またそれが未知の楽しみでもあるのですが(笑)

今回は久々に素直に楽しめました。
前回、前々回と...辛い曲が続きましたもので...(苦笑)
あと冒頭で露雨さんが『何処かにたどり着ければ...』っとおっしゃってましたが、僕らは一体何処に到着したんでしょうかね???
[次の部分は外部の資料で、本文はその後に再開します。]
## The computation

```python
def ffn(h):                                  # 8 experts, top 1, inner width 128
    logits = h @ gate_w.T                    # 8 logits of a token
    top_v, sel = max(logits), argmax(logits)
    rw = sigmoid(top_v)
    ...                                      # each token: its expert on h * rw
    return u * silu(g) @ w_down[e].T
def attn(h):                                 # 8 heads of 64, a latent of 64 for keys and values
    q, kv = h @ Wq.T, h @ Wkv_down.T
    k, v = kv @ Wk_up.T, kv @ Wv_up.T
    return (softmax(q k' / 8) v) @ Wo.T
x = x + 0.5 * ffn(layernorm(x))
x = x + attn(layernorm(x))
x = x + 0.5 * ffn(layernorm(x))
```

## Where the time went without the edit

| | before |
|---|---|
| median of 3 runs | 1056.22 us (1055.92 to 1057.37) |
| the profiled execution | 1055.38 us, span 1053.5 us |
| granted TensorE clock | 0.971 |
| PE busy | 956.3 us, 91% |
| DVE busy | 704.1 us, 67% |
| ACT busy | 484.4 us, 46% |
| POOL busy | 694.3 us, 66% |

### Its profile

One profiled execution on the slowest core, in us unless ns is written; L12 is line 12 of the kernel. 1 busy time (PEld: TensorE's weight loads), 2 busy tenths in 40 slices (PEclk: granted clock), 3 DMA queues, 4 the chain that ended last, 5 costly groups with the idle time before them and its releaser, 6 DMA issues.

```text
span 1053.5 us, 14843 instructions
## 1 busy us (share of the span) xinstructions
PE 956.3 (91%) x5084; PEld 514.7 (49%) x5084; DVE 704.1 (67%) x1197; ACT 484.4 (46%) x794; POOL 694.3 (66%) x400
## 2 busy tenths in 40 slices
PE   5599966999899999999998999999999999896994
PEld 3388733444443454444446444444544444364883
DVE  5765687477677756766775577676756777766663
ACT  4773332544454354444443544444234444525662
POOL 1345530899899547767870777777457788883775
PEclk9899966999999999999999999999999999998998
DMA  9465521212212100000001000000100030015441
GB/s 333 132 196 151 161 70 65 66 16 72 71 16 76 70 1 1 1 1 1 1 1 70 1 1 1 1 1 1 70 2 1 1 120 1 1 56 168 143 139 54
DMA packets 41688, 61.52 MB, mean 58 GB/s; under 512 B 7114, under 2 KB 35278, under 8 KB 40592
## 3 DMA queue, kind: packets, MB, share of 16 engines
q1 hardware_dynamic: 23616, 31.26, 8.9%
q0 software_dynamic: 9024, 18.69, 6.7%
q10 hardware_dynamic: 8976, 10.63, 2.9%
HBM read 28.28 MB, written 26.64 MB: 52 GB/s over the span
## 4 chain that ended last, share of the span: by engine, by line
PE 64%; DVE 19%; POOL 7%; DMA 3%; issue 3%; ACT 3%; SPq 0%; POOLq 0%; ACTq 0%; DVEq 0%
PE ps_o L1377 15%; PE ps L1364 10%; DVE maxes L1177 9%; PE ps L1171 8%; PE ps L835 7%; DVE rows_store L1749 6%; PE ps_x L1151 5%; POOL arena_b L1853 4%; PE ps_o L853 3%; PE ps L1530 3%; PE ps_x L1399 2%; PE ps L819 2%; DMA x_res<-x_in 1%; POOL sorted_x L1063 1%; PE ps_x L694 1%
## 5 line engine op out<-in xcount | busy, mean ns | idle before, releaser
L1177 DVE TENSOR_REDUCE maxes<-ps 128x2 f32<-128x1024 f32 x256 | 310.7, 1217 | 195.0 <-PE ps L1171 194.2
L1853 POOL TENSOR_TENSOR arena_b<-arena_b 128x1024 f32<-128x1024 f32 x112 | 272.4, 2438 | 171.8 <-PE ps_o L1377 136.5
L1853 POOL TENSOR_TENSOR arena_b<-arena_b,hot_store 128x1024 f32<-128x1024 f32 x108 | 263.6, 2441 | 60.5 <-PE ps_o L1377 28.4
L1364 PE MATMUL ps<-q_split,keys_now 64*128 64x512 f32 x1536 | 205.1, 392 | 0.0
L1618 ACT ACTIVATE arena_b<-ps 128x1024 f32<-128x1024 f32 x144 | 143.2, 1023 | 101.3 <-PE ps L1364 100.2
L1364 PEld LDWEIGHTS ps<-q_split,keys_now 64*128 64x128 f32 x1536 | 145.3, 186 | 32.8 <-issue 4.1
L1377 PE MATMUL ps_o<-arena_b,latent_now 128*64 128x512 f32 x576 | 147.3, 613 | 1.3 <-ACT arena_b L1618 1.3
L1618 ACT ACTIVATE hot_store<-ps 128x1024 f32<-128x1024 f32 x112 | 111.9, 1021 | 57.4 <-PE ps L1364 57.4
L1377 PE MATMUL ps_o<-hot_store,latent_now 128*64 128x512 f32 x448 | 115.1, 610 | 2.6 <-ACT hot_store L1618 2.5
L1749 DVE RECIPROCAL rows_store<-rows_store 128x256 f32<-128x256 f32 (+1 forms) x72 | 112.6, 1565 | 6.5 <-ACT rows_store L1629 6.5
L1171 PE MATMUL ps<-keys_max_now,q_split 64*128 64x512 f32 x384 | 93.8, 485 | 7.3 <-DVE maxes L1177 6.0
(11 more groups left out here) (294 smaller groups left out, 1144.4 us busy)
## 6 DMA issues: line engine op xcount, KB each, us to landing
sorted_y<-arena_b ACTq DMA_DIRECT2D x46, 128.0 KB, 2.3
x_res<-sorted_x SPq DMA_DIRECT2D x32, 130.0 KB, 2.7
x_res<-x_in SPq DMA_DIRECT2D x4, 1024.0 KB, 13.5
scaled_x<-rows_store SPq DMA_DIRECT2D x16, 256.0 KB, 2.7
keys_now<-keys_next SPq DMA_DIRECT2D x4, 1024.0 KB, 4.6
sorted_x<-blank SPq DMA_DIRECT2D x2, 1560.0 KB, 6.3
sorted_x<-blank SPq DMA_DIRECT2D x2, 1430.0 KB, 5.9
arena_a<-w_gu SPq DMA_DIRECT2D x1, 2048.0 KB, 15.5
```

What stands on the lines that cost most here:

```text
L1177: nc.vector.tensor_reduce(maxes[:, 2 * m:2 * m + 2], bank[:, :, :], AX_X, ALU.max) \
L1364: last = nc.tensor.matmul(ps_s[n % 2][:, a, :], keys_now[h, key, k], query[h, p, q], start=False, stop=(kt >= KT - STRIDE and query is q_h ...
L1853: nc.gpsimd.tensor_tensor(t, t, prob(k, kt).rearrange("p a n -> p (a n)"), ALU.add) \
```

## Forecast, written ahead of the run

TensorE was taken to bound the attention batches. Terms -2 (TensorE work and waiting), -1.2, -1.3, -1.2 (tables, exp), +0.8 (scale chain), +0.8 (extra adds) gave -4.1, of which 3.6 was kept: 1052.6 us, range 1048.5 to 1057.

何となく予想はついたのですが、あまりにベタなので語らないでおこうと思います...(笑)
っというわけで、露雨さんありがとうございました。
L:また内面エグられてしまいますかねぇ。
段々とそんな状況にも耐性がついてきたような気が(笑)

始めはきちんと終われるのか!?と思いましたが、無事に終わりを迎える事ができてよかったです。
何処に辿り着いたのかはよくわからない(苦笑)
私の中では、乗り換えてまたどこかへ行かなきゃいけないというような気がしてます。
でも次の汽車が来る時間がわからないなぁって感じです。
少し意味不明かもしれませんけど(笑)
そんなわけで、闇人さんありがとうございました。